Could every entry be set down once more, exactly as given?

*****

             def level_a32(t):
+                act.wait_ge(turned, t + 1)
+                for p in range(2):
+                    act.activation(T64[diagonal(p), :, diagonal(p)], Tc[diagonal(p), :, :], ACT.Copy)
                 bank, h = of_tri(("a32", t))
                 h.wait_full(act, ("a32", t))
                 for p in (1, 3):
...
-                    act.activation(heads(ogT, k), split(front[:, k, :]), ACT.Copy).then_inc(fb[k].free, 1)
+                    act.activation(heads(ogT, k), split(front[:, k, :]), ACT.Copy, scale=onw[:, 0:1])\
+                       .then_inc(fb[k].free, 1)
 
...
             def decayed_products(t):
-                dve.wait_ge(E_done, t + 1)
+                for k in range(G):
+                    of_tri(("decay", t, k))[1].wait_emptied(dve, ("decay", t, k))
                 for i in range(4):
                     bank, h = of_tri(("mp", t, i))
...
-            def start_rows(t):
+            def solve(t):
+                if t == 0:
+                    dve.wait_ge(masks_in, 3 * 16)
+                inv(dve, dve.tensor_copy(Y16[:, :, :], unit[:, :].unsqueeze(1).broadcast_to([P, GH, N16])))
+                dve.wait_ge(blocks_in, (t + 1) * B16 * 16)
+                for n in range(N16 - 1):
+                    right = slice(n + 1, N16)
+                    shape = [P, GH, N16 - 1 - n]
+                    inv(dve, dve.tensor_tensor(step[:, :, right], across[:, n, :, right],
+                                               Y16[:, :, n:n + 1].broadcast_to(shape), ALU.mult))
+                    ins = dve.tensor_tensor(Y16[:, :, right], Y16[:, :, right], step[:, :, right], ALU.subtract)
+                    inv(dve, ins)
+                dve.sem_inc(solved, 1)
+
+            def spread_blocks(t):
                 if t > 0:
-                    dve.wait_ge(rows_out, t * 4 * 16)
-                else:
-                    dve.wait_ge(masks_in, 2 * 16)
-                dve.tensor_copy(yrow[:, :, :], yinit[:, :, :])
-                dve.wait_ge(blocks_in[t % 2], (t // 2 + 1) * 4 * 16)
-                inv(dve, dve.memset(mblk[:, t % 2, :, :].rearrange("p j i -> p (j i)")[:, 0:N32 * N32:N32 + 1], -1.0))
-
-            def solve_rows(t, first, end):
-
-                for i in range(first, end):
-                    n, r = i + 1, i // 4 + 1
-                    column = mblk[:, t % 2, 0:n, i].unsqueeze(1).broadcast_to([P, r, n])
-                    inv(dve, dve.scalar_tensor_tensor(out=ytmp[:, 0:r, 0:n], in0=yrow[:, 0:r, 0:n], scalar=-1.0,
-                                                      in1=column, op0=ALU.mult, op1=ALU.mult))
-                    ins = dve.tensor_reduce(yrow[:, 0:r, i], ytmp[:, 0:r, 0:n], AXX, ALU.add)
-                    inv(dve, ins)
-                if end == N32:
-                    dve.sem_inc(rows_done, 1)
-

*****

#### RESPONSE AREA:
             def level_a32(t):
+                act.wait_ge(turned, t + 1)
+                for p in range(2):
+                    act.activation(T64[diagonal(p), :, diagonal(p)], Tc[diagonal(p), :, :], ACT.Copy)
                 bank, h = of_tri(("a32", t))
                 h.wait_full(act, ("a32", t))
                 for p in (1, 3):
...
-                    act.activation(heads(ogT, k), split(front[:, k, :]), ACT.Copy).then_inc(fb[k].free, 1)
+                    act.activation(heads(ogT, k), split(front[:, k, :]), ACT.Copy, scale=onw[:, 0:1])\
+                       .then_inc(fb[k].free, 1)
 
...
             def decayed_products(t):
-                dve.wait_ge(E_done, t + 1)
+                for k in range(G):
+                    of_tri(("decay", t, k))[1].wait_emptied(dve, ("decay", t, k))
                 for i in range(4):
                     bank, h = of_tri(("mp", t, i))
...
-            def start_rows(t):
+            def solve(t):
+                if t == 0:
+                    dve.wait_ge(masks_in, 3 * 16)
+                inv(dve, dve.tensor_copy(Y16[:, :, :], unit[:, :].unsqueeze(1).broadcast_to([P, GH, N16])))
+                dve.wait_ge(blocks_in, (t + 1) * B16 * 16)
+                for n in range(N16 - 1):
+                    right = slice(n + 1, N16)
+                    shape = [P, GH, N16 - 1 - n]
+                    inv(dve, dve.tensor_tensor(step[:, :, right], across[:, n, :, right],
+                                               Y16[:, :, n:n + 1].broadcast_to(shape), ALU.mult))
+                    ins = dve.tensor_tensor(Y16[:, :, right], Y16[:, :, right], step[:, :, right], ALU.subtract)
+                    inv(dve, ins)
+                dve.sem_inc(solved, 1)
+
+            def spread_blocks(t):
                 if t > 0:
-                    dve.wait_ge(rows_out, t * 4 * 16)
-                else:
-                    dve.wait_ge(masks_in, 2 * 16)
-                dve.tensor_copy(yrow[:, :, :], yinit[:, :, :])
-                dve.wait_ge(blocks_in[t % 2], (t // 2 + 1) * 4 * 16)
-                inv(dve, dve.memset(mblk[:, t % 2, :, :].rearrange("p j i -> p (j i)")[:, 0:N32 * N32:N32 + 1], -1.0))
-
-            def solve_rows(t, first, end):
-
-                for i in range(first, end):
-                    n, r = i + 1, i // 4 + 1
-                    column = mblk[:, t % 2, 0:n, i].unsqueeze(1).broadcast_to([P, r, n])
-                    inv(dve, dve.scalar_tensor_tensor(out=ytmp[:, 0:r, 0:n], in0=yrow[:, 0:r, 0:n], scalar=-1.0,
-                                                      in1=column, op0=ALU.mult, op1=ALU.mult))
-                    ins = dve.tensor_reduce(yrow[:, 0:r, i], ytmp[:, 0:r, 0:n], AXX, ALU.add)
-                    inv(dve, ins)
-                if end == N32:
-                    dve.sem_inc(rows_done, 1)
-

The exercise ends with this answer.